In 1988, Barbara Anderson wrote an article arguing the Pietà acquired by the J. Paul Getty Museum in 1985 was from the circle of Fernando Gallego. While this Pietà is a rather typical example of its kind, she notes the artist’s, “...blunt rejection of the female beauty and decorous grief typical of fifteenth-century depictions of the Virgin. In their place is a boldly unidealized but nonhistrionic depiction of profound sorrow." Anderson notes that as opposed to Flemish practice at the time, Spanish artists stripped away many of the mundane objects in order to emphasize a more conceptual religious experience.
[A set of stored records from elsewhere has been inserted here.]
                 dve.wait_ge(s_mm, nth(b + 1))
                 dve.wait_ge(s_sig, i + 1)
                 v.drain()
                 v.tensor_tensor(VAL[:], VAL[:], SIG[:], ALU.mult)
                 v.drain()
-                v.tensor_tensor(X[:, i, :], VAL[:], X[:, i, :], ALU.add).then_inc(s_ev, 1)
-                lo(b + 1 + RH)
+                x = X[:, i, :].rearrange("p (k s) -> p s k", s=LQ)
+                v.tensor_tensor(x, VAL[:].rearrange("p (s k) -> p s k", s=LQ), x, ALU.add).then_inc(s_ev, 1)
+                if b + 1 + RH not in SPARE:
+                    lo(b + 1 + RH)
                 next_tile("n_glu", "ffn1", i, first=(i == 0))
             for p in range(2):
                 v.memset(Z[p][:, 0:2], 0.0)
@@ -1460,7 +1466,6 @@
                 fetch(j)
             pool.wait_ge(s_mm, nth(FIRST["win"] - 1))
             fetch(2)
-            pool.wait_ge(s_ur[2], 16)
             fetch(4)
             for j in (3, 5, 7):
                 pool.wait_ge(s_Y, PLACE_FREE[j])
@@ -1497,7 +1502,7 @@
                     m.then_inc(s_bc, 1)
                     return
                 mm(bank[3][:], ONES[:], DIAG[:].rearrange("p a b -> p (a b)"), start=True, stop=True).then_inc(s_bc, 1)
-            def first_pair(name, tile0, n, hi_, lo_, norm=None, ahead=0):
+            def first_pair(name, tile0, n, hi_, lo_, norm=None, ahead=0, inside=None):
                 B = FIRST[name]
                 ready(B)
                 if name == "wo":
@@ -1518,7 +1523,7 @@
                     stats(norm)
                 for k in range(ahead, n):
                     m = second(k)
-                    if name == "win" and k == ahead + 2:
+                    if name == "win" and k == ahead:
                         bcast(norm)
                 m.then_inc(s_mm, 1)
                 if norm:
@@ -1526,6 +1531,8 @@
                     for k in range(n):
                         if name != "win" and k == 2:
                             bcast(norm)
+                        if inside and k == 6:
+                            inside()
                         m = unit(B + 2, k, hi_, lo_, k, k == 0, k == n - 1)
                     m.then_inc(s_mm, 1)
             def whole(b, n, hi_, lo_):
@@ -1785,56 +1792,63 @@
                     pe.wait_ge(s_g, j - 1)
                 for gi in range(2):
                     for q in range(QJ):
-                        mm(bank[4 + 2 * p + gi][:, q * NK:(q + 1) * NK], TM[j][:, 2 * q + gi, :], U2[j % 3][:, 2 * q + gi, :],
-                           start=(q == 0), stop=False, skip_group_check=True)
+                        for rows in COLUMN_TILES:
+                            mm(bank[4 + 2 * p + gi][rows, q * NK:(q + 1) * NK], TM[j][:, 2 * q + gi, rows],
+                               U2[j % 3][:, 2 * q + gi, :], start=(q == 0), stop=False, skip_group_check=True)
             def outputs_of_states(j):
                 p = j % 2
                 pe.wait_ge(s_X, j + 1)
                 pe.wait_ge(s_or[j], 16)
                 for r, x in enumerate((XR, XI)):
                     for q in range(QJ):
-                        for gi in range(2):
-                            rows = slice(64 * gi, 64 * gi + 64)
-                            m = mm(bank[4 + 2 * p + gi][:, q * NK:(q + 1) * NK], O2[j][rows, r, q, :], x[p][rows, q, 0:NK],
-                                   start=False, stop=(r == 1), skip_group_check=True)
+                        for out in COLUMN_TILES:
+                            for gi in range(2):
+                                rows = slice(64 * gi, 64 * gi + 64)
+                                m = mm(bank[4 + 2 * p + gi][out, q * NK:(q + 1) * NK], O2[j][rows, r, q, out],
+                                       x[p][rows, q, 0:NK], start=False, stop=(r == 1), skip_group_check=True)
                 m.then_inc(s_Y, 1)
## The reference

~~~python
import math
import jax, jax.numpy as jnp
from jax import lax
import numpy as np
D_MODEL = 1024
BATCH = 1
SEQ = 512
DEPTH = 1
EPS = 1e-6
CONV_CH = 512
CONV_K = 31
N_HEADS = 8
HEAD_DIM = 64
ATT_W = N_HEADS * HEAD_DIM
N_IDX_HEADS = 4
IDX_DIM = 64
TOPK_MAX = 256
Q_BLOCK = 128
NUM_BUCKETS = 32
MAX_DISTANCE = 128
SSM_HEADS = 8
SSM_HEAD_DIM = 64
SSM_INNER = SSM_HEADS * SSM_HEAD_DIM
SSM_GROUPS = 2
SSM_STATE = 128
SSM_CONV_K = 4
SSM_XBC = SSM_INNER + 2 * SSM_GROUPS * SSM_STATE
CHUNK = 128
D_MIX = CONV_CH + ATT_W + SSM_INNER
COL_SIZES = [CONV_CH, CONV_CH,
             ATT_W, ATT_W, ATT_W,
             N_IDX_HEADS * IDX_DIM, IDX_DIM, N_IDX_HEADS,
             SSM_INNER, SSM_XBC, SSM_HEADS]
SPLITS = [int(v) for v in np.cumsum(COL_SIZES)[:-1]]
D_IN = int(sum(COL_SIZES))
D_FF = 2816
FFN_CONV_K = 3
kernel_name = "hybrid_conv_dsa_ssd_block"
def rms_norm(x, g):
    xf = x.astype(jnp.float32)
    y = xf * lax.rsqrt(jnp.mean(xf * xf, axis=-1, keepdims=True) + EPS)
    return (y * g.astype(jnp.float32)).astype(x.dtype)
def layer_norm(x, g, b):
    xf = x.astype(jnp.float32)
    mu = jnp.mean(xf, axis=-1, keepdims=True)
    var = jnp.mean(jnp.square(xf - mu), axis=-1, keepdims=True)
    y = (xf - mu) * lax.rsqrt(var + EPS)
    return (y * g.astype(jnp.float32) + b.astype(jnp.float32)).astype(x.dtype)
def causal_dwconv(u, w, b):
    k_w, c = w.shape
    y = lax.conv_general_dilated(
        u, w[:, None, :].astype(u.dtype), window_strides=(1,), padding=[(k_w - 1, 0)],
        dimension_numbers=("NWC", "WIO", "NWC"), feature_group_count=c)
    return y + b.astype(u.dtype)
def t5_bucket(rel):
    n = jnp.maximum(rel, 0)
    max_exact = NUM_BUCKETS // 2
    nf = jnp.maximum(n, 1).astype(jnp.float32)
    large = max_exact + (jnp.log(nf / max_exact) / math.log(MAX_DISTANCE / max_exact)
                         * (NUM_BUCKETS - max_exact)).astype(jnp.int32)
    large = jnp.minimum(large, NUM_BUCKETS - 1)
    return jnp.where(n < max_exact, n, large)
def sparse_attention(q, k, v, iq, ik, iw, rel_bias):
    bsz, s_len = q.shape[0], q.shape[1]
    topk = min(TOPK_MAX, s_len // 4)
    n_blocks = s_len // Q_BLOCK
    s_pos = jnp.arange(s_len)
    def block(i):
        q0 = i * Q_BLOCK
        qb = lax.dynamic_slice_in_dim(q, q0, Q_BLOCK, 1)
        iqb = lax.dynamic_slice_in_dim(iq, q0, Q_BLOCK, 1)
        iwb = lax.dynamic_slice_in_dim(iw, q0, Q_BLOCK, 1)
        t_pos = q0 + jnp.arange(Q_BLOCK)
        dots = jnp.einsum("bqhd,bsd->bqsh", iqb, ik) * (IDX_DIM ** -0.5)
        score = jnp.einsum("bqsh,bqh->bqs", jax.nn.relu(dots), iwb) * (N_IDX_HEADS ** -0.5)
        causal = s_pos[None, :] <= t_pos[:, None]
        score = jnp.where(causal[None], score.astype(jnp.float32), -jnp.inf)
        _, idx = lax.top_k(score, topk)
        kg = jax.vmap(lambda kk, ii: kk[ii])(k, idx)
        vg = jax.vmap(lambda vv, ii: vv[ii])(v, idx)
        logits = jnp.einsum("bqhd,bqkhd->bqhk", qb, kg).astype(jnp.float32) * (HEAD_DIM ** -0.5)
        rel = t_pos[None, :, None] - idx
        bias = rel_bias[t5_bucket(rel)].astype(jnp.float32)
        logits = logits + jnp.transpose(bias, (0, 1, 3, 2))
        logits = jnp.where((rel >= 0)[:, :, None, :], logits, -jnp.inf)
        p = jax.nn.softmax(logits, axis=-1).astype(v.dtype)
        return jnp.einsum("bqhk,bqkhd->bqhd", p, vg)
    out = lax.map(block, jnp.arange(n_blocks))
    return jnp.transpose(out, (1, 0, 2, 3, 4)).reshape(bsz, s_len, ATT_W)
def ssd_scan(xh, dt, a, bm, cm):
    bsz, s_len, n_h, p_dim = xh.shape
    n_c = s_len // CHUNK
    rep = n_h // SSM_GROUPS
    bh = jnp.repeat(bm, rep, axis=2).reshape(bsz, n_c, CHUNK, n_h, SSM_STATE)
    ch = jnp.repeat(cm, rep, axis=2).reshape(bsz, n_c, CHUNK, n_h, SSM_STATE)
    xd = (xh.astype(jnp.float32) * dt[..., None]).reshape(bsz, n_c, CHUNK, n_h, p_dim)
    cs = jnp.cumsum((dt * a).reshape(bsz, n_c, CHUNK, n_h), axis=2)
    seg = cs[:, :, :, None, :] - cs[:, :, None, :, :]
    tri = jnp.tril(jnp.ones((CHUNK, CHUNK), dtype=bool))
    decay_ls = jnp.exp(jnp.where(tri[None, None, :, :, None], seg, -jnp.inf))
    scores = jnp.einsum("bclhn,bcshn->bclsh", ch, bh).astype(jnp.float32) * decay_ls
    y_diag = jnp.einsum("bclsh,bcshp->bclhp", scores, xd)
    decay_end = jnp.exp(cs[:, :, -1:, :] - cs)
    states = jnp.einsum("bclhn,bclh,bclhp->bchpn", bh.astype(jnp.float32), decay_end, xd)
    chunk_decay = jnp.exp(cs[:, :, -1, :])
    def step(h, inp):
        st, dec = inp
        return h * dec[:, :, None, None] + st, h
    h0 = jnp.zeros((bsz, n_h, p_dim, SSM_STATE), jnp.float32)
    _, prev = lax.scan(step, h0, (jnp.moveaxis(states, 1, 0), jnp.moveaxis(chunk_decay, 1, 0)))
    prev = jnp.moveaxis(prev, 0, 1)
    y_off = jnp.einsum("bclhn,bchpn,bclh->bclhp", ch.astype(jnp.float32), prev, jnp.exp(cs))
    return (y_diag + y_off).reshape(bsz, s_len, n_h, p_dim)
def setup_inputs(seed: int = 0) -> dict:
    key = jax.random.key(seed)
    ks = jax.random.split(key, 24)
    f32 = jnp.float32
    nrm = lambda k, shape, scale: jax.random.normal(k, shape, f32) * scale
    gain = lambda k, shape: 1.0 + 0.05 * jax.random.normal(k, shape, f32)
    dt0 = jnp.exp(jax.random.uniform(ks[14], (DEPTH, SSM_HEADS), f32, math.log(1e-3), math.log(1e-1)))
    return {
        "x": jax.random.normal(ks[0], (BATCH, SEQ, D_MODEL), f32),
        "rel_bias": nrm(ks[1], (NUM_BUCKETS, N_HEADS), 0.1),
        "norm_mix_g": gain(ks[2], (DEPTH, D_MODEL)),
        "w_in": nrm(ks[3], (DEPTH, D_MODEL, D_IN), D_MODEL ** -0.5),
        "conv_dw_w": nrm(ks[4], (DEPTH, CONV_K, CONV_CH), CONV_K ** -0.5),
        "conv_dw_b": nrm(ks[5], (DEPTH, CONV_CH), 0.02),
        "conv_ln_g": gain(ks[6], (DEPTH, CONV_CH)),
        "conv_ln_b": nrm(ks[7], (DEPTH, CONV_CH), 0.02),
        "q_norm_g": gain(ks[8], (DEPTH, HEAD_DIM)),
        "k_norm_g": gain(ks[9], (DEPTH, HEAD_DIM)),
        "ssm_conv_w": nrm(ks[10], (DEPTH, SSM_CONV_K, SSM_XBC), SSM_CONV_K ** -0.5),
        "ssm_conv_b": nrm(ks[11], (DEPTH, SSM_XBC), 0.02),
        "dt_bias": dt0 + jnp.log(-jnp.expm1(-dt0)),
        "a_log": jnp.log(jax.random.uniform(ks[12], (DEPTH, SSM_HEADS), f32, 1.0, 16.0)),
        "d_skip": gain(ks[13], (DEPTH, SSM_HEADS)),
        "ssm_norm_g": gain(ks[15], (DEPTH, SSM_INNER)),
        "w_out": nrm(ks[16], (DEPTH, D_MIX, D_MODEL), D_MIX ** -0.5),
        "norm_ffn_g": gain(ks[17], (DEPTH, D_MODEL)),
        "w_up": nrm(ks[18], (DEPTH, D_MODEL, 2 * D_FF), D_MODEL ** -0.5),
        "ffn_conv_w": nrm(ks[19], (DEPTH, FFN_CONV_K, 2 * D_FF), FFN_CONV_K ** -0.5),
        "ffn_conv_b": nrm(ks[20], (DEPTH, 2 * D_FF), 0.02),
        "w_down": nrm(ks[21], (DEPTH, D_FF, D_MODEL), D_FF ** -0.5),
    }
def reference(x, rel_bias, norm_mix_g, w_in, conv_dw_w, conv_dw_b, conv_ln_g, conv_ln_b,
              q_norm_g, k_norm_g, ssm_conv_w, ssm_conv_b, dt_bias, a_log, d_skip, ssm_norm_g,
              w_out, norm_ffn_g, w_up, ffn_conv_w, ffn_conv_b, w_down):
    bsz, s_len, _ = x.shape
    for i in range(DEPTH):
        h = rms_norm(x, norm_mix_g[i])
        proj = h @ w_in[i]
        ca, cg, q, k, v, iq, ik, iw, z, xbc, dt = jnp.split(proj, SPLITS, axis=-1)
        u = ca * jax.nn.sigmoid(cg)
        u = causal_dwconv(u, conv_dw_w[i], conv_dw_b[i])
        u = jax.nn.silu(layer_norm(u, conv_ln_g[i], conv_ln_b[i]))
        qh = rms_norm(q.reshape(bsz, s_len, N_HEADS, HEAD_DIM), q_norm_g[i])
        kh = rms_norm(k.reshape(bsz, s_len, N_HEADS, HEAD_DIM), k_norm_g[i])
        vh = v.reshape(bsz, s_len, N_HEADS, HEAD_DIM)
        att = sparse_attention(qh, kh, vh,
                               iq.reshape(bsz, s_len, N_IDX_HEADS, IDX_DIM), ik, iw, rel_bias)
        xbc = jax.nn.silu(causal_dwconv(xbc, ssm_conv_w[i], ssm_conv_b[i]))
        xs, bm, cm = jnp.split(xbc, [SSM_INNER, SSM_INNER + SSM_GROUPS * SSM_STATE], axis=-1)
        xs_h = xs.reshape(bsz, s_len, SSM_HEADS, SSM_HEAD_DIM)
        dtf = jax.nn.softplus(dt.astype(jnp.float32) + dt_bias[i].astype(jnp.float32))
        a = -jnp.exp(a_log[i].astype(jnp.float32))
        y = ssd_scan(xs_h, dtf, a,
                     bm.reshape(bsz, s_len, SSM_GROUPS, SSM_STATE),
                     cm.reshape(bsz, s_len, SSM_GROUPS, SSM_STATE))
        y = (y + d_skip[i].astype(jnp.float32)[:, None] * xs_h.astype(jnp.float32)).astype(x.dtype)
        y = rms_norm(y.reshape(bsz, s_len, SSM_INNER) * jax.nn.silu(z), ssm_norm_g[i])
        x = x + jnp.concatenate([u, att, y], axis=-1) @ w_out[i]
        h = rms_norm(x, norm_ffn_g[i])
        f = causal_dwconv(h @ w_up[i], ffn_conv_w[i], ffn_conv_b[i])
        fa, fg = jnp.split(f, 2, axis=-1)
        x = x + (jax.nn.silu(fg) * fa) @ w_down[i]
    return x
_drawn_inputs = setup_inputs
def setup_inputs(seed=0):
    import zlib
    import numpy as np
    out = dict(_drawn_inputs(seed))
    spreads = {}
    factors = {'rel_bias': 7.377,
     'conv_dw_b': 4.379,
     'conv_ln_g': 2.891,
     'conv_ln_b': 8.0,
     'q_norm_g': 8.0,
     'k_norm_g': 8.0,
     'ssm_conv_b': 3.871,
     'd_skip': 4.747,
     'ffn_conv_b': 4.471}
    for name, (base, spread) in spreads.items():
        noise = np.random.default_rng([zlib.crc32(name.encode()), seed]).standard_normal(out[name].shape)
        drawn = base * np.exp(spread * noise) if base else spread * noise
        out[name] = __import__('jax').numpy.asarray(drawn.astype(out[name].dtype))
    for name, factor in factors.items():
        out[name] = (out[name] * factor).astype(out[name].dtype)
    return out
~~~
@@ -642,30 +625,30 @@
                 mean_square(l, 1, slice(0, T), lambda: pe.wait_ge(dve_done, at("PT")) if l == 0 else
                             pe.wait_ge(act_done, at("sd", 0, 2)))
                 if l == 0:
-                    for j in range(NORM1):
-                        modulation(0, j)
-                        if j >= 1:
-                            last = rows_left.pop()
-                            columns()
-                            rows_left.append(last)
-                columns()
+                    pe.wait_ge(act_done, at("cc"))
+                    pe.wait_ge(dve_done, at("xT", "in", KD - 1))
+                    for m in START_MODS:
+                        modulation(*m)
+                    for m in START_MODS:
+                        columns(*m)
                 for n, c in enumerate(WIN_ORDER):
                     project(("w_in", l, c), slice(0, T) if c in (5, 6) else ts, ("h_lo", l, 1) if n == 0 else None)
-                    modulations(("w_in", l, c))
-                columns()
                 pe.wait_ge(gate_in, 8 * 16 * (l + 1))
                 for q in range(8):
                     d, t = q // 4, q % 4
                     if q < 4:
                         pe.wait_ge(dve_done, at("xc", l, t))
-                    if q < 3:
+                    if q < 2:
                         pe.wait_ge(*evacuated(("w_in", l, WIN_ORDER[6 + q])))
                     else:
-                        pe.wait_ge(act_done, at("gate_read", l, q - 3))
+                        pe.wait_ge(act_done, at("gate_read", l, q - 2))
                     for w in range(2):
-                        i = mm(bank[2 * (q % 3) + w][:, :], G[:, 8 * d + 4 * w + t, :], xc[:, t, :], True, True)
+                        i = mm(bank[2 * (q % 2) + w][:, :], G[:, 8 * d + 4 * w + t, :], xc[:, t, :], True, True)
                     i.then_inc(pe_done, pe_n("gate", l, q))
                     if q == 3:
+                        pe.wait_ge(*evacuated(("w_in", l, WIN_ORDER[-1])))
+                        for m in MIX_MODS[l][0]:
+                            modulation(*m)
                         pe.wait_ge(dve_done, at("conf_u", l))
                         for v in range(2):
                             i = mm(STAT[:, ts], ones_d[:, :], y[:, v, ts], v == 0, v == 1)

Provenance of the piece proved tricky, as the Virgin's face was overpainted in subsequent restorations, and its continental style led many scholars to believe it was an early 16th-century French piece.

When it was finally attributed to a Spanish artist by art historian Charles Sterling, it was at a time when workshops and masters were still being classified, and the Getty's piece was discussed as a possible Juan Nuñez or Bartolome Bermejo, due to the Netherlandish style and similarities in composition. Anderson compares the Pietà to the Crucifixion now in the Prado Museum and Saint Acacius and the Ten Thousand Martyrs on Mount Ararat in the SMU collection, discussing color palette, figural representation, and landscape. Although there are disparities between the three paintings, Anderson argues that they are all linked to Gallego's circle via style and date. This discussion proves the difficulties in attribution to Medieval and Early Renaissance works, many of which were completed in an artist's workshop and had many painters involved. As this was published in the late 1980s, more research has been conducted on Gallego's workshop and the Saint Acacius panel has now been attributed to Francisco Gallego, along with the Getty's Pietà.